It can be seen from the Figure 10 that in most of the cases, CNN models trained from scratch yielded better results than those trained by transfer learning. This can be explained first by the difference in the input image size of the CNN models trained from scratch and that of the pretrained CNN models. By using the size of 240 × 120 × 3 pixels, the input images reflect better the rectangular shape of banknotes than those with square shape in the cases of pretrained CNNs. In this study, the rectangular banknote images are reshaped to squared images with the size of 224 × 224 × 3 pixels to be fed to the pretrained CNN models by bilinear interpolation algorithm. The unevenness of the average testing accuracies between training from scratch and transfer learning was smaller in the cases of deep networks than that in the case of the shallow network of AlexNet, the reason for this result is as follows: the classifier parts of the deep networks consist of only one fully-connected layer, meanwhile there are three fully-connected layers in the case of AlexNet, as shown in Figure 3. As a result, through intensive training from scratch with banknote image dataset, the classifier part of AlexNet-based proposed method performed better than that of the pretrained AlexNet model that was trained by the ImageNet database [33]. The very deep network architectures such as GoogleNet and ResNet-50 gave less accuracies than AlexNet and ResNet-18, because the deep networks typically required more intense training task. We further investigated the average accuracy with the certain tasks of the system, which are banknote type recognition and banknote fitness classification, with the obtained results. For calculating these results, besides the genuine acceptance cases for both banknote type and fitness classification, we considered the cases that although banknote fitness was misclassified but banknote type was correctly recognized as the genuine acceptance cases of banknote types, and vice versa as the genuine acceptance cases of banknote fitness. With the obtained number of genuine acceptance cases for both categories, average accuracies were calculated as in Equation (6). The results are shown in Figure 11.

Figure 11

Average accuracy calculated separately for banknote recognition and fitness classification using various CNN architectures with training from scratch and transfer learning.

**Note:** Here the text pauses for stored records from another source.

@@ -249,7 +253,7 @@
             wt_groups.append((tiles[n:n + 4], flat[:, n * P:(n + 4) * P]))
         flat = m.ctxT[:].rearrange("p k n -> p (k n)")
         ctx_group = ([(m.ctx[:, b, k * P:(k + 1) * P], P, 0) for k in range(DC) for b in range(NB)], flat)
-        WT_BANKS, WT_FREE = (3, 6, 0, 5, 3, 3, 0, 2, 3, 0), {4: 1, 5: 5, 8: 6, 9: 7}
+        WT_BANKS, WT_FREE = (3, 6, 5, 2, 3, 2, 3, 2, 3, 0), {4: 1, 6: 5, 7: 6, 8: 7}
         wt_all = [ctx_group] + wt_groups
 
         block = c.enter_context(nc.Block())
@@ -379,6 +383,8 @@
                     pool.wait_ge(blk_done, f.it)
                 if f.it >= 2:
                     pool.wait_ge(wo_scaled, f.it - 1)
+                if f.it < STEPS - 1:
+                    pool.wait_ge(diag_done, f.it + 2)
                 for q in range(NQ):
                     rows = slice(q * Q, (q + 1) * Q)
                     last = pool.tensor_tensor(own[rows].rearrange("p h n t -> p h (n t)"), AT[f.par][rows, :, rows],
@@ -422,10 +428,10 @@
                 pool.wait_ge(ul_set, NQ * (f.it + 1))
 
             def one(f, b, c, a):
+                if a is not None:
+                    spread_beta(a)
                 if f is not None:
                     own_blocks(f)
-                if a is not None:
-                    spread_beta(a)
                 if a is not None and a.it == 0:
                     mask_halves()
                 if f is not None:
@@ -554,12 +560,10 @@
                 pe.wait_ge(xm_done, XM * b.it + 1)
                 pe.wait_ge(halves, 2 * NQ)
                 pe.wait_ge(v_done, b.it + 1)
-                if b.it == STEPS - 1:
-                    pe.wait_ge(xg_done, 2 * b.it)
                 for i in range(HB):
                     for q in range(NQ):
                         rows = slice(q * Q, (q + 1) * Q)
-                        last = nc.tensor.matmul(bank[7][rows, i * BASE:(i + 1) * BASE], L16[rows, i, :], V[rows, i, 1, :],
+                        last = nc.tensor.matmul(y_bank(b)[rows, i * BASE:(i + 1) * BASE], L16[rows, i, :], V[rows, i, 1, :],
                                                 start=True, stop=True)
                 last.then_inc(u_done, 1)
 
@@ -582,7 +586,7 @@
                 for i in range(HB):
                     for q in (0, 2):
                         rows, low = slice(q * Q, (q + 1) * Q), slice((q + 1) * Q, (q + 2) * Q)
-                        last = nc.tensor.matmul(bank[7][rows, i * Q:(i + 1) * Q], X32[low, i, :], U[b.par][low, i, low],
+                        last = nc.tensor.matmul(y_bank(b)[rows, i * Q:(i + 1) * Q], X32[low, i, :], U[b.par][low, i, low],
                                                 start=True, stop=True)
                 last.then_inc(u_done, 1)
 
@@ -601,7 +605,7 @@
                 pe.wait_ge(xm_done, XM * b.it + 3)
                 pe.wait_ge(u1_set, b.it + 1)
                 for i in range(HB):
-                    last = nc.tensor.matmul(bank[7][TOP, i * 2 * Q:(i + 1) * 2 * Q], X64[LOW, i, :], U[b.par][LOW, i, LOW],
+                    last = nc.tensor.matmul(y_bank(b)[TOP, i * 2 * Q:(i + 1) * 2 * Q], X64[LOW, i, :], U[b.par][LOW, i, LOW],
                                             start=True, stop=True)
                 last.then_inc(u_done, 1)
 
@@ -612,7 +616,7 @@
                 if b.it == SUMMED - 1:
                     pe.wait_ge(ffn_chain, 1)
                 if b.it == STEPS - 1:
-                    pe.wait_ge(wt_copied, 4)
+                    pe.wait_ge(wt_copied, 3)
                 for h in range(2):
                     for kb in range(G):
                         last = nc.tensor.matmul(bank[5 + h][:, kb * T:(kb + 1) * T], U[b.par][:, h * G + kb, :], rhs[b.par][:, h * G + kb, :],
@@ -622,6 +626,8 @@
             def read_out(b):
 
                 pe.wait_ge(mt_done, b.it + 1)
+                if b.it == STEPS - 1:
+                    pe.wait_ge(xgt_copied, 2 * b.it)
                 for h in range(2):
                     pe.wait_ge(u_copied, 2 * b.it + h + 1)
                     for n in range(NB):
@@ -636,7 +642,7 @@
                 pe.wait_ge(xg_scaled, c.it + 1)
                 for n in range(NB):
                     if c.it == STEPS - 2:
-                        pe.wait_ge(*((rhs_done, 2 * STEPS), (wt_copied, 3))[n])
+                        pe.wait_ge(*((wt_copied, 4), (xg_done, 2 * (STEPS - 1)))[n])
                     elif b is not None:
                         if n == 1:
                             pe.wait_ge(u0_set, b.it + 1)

It can be seen from Figure 11 that the error rates of the overall results in Figure 10 were mostly caused by the error in the fitness classification task of the system. Although the banknote recognition results were slightly better in the cases of ResNets, the fitness classification results were still the best in the case of AlexNet. Moreover, the difference between the accuracies of banknote recognition and fitness classification in the case of AlexNet was the smallest among the compared CNN architectures, where the second smallest was that of ResNet-18, and both were the models fully trained by our banknote image database. The results can be explained by the fact that the network architectures with a smaller number of layers tend to perform better with a smaller dataset when training processes are performed from scratch [38], especially when the training dataset has significant differences from that used for pretraining the transfer learning models; in this case, they were our banknote fitness dataset and the ImageNet database [33]. Since the difference between these two shallow networks were not significant in both tasks of banknote recognition and fitness classification, and we chose either AlexNet or ResNet-18 to modify to have rectangular input images of 240 × 120 × 3 as the CNN model for our proposed method. In Figure 12, we show the examples of error cases occurring in the testing process by our proposed method.

Figure 12

Examples of error cases in the testing of our proposed method: (a) Case 1—unfit banknote with banknote type correctly recognized but fitness level misclassified to normal; (b) Case 2—unfit banknote with misclassified banknote type; and (c) Case 3—misclassification of both banknote type and fitness. In (a) and (c), images were arranged similarly as those in Figure 7; in (b), images were arranged similarly as those in Figure 9.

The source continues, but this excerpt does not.